On the one hand, Chou, who grew up in Silicon Valley, had an early role model in her mother, who was also an engineer. Chou studied computer science at Stanford and landed prestigious internships at Google and Facebook. Even so, she was regularly made to feel out of place, receiving “compliments” that implied she was too young or pretty to be an accomplished software engineer. The combination of those experiences have fueled her desire to speak up and change the tech industry’s lack of diversity, equity, and inclusiveness.
“I feel I have been so fortunate,” Chou says about her career path. “I want to pay it forward. I feel I should do what I can to make this system more equitable.”
RACHEL WILLIAMS
Sent to a predominantly white school in the San Francisco Bay Area, and now a high-profile executive in the technology industry, Rachel Williams is used to being “the only Black girl.”
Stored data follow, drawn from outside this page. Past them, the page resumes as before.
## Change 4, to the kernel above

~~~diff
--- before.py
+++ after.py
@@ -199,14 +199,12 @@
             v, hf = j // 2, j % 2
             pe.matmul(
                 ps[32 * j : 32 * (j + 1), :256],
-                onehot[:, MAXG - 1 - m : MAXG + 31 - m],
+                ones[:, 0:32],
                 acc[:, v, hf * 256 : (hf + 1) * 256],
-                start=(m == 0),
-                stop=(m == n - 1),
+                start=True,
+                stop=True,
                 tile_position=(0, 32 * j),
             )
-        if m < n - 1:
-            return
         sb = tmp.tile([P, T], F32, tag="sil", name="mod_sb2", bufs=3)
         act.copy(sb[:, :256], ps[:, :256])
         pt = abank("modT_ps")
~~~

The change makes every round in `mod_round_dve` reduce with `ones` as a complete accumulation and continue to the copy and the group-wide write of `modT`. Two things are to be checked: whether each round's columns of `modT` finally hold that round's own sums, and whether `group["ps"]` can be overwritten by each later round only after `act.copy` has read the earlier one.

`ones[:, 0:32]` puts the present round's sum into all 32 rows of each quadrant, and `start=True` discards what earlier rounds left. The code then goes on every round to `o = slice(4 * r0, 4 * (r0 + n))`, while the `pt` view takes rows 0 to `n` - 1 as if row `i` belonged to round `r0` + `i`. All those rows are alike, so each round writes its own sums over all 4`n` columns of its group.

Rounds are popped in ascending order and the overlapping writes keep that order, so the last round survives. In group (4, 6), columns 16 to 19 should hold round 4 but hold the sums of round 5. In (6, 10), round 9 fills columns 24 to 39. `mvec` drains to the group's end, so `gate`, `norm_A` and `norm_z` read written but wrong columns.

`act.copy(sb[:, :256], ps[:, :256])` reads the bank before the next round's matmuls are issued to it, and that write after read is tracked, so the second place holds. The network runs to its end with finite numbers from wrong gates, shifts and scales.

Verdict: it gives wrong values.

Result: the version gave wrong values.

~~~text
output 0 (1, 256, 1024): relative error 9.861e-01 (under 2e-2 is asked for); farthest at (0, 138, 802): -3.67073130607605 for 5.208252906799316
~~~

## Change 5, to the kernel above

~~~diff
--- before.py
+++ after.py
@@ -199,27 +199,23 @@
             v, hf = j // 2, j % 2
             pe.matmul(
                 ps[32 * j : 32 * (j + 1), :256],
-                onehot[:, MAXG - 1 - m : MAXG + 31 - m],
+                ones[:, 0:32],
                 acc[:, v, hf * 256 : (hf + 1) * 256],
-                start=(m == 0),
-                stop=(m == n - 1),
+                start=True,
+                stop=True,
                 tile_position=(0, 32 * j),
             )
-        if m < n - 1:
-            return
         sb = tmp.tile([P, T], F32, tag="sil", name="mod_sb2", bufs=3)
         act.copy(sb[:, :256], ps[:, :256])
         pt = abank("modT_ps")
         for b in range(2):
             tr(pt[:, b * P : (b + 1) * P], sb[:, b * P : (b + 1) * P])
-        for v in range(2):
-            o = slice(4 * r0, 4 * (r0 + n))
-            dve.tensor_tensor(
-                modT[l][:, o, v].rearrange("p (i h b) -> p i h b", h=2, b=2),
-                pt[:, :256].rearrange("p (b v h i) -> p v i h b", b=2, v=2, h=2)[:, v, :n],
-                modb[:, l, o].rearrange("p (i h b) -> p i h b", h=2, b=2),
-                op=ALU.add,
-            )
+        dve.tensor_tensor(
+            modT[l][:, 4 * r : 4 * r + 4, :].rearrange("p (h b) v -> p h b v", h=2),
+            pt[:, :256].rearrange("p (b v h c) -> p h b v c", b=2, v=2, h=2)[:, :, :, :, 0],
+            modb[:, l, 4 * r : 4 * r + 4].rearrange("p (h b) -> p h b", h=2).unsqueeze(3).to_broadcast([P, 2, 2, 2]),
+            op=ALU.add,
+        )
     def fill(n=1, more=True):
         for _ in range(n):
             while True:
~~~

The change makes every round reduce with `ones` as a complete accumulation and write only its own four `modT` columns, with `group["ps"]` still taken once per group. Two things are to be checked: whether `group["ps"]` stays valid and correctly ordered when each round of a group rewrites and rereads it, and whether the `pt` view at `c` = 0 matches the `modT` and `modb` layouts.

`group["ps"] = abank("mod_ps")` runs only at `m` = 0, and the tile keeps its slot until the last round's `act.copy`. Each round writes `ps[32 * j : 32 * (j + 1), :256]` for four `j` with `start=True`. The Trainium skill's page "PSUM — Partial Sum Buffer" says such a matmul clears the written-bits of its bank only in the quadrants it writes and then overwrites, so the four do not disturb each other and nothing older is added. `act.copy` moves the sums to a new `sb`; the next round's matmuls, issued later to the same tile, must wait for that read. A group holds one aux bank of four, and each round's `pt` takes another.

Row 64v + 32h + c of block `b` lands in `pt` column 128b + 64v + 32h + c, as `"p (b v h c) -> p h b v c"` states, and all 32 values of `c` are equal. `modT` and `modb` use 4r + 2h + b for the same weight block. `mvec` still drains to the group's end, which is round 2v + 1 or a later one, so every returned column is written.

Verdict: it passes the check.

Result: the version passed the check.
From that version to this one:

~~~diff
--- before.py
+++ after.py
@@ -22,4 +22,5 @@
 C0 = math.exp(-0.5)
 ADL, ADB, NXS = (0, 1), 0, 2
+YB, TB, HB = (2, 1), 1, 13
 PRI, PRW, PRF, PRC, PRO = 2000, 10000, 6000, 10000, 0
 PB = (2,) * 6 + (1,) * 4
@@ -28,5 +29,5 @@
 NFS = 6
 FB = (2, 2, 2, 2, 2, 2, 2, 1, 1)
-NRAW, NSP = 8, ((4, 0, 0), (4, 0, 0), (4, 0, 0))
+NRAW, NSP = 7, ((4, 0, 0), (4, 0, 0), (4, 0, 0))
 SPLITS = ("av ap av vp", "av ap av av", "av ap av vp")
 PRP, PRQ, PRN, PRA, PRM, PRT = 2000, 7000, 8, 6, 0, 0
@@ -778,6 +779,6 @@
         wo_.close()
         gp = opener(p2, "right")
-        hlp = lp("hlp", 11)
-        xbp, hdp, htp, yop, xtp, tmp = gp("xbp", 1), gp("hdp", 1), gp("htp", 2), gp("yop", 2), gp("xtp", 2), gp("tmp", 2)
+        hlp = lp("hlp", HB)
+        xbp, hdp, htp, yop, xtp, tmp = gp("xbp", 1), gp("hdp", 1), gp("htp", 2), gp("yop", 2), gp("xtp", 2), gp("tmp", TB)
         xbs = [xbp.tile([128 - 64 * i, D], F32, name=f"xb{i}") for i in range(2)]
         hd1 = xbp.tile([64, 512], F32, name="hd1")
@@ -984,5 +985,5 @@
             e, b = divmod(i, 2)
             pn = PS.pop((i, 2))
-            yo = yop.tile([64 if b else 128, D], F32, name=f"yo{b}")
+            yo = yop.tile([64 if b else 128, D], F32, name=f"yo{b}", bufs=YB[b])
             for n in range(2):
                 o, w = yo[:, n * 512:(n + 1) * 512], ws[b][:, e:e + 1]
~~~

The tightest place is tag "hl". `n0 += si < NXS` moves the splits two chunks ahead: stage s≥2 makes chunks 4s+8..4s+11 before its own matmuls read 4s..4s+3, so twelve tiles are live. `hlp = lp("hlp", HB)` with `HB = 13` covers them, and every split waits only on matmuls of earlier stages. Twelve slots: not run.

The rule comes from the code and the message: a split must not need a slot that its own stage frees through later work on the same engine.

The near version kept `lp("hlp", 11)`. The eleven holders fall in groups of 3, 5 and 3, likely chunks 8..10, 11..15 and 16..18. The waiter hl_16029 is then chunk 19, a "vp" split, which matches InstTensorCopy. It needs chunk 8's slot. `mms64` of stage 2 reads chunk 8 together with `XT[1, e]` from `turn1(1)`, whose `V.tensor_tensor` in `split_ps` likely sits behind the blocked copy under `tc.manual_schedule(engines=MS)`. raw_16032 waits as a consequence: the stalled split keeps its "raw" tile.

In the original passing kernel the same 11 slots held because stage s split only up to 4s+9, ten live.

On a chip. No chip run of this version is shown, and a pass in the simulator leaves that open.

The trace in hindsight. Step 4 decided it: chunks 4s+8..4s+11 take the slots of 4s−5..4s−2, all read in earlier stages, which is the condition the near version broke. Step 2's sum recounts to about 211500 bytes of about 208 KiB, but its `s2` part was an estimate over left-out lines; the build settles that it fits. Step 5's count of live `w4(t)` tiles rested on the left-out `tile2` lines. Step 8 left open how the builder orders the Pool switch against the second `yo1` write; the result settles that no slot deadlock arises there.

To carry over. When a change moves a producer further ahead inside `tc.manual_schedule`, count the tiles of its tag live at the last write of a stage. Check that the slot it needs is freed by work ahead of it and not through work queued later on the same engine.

That’s something she’s changing. Until recently, Williams served as the head of equity, inclusion, and diversity talent acquisition at X, the moonshot factory, a team that works on solving major problems, such as hunger and is part of Alphabet, the parent company of Google.
There, in addition to leading recruiting and retention efforts, she worked to create an environment that celebrates differences, even if, on the surface, all the employees are mostly one gender or race. One thing she did, she says, was ensure that all practices, policies, and procedures were equitable, including the companies all-hands meetings, newsletters, training programs, and other points of contact with employees, asking, “How are you showing different perspectives inside your organization?”
“What I love about innovation and technology is that we do ask those tough questions,” she says.
Williams’s first job after graduating from UC Berkeley was with Accenture, the large consulting firm. She then landed at a tech start-up, where she fell in love with its culture—the creativity, the growth mind-set, the openness to new ideas (and, yes, the “snacks and food all day long and Ping-Pong tables and no panty hose,” she says with a laugh).
But then Williams began working with a microagressive boss. “I wasn’t sure how to describe how I was feeling,” she says. “I just knew I had to get out of there.”
She left the company but, in the process, also left millions of dollars on the table: the start-up soon took off, went public, and enriched many of its employees—just not Williams.
Then Rev. Jesse Jackson stepped into the picture. In 2014, the civil rights leader began calling out Silicon Valley tech companies for their lack of diversity and transparency. It made a difference: companies such as Yelp began releasing data on the demographics of its employees, and vowed to do better.
In late 2021, Williams accepted a new role as CDO of The Motley Fool. The tech industry still has work to do, but she is heartened by the progress that’s been made in the past several years, as well as the continued scrutiny and pressure on Silicon Valley. “This work can’t be done without an ecosystem of support and accountability,” she says. DW
Ellen Lee is an independent journalist in the San Francisco Bay Area and a former technology reporter for the San Francisco Chronicle.